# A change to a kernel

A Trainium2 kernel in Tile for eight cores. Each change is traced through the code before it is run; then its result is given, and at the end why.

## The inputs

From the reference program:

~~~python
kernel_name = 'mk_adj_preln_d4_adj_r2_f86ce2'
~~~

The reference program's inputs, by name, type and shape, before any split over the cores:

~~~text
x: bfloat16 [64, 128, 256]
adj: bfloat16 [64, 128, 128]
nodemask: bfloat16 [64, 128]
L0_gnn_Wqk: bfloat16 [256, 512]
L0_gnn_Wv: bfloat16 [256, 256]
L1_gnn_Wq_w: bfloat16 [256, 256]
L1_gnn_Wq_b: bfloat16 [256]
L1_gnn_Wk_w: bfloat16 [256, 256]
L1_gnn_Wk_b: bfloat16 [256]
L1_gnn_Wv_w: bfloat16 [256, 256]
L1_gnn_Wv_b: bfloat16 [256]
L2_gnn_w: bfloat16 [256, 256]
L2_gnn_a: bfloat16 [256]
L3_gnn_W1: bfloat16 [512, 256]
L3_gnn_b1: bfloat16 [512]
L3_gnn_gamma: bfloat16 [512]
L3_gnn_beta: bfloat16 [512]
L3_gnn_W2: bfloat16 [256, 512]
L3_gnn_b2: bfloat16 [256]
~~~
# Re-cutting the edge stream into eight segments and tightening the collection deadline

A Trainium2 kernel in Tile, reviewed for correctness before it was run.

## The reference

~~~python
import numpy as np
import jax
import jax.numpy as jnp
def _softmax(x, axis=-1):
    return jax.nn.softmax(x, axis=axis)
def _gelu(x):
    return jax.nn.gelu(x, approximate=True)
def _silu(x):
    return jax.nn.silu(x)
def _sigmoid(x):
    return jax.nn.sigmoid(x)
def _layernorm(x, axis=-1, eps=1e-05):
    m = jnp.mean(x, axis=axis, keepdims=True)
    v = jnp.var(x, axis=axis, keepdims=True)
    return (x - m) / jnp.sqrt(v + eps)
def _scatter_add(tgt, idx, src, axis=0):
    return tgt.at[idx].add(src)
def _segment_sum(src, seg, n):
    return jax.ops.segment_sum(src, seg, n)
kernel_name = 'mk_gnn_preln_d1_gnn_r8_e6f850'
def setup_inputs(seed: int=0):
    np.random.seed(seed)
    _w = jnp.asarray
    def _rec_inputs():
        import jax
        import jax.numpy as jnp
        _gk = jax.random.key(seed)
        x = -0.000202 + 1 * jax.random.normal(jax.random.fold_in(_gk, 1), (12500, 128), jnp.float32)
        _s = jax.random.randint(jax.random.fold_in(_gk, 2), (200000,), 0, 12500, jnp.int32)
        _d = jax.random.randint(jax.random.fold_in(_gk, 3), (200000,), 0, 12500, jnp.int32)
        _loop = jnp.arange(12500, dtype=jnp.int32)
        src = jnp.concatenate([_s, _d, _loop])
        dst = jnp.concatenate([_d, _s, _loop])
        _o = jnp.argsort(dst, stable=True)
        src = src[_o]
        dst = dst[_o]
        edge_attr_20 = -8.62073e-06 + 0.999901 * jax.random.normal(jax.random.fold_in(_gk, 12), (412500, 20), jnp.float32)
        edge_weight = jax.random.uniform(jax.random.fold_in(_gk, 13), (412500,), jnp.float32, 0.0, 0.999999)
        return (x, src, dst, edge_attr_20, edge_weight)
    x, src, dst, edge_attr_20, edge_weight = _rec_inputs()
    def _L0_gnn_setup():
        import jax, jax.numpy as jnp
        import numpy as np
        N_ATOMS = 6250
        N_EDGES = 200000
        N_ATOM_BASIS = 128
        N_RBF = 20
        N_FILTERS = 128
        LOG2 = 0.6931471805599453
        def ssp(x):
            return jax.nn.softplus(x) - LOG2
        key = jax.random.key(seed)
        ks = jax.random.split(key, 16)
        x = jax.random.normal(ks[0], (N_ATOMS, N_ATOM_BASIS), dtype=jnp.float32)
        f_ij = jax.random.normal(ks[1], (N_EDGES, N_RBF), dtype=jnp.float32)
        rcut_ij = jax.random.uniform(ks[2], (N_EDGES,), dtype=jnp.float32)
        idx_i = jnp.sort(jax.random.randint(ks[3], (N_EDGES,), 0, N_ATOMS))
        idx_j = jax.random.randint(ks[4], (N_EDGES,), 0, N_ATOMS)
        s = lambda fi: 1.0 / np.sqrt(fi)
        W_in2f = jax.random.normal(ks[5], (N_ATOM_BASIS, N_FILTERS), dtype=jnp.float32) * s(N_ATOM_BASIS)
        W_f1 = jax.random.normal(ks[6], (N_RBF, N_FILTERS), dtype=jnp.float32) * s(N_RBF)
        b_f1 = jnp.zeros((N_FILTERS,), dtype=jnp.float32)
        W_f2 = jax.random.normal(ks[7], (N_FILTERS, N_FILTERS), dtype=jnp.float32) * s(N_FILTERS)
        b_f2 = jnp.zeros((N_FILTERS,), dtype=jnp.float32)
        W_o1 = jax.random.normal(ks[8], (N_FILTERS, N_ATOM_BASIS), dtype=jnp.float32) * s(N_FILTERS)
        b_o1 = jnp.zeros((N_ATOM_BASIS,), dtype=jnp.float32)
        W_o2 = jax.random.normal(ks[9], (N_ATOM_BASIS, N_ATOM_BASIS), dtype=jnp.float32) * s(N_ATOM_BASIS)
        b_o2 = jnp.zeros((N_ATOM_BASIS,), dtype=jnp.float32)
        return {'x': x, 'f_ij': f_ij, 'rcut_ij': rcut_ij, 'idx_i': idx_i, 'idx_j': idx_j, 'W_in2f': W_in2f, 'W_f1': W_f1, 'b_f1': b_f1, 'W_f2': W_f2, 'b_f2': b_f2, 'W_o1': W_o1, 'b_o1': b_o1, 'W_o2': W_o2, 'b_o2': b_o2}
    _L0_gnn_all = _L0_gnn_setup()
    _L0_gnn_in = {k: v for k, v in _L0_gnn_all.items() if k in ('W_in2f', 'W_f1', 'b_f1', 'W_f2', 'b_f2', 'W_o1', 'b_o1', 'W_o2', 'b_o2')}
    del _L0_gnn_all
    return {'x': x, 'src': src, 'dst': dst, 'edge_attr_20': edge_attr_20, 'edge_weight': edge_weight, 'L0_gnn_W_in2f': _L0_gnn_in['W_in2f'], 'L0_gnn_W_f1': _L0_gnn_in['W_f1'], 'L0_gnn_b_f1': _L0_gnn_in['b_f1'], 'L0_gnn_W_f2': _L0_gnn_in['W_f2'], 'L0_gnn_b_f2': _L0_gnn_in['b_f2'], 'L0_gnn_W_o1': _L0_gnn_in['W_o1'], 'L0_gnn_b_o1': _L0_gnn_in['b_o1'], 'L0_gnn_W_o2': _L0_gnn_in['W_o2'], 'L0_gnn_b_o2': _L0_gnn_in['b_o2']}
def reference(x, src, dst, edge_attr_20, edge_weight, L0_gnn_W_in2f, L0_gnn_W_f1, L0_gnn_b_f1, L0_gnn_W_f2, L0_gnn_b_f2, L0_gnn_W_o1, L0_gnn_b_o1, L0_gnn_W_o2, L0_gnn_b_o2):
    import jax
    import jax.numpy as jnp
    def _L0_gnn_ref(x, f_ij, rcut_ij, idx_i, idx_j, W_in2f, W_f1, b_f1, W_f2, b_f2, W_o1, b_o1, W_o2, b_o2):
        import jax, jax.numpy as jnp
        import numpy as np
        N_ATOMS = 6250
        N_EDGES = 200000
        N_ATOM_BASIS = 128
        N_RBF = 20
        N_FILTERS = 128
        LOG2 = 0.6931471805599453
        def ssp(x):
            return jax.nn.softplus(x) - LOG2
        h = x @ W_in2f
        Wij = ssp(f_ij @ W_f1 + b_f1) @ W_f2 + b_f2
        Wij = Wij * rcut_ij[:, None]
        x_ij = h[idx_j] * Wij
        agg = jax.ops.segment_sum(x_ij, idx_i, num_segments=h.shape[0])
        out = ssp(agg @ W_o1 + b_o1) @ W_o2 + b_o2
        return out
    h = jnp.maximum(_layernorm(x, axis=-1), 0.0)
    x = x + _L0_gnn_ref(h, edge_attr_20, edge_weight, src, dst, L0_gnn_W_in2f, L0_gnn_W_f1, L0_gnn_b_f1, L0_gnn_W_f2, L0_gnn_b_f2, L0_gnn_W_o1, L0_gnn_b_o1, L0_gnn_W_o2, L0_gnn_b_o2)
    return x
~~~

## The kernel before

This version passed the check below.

[TASK STATEMENT]: Line count for the string "reference": state how many lines in the data contain it, and output nothing else.

[OUTPUT OF THE TASK]: 4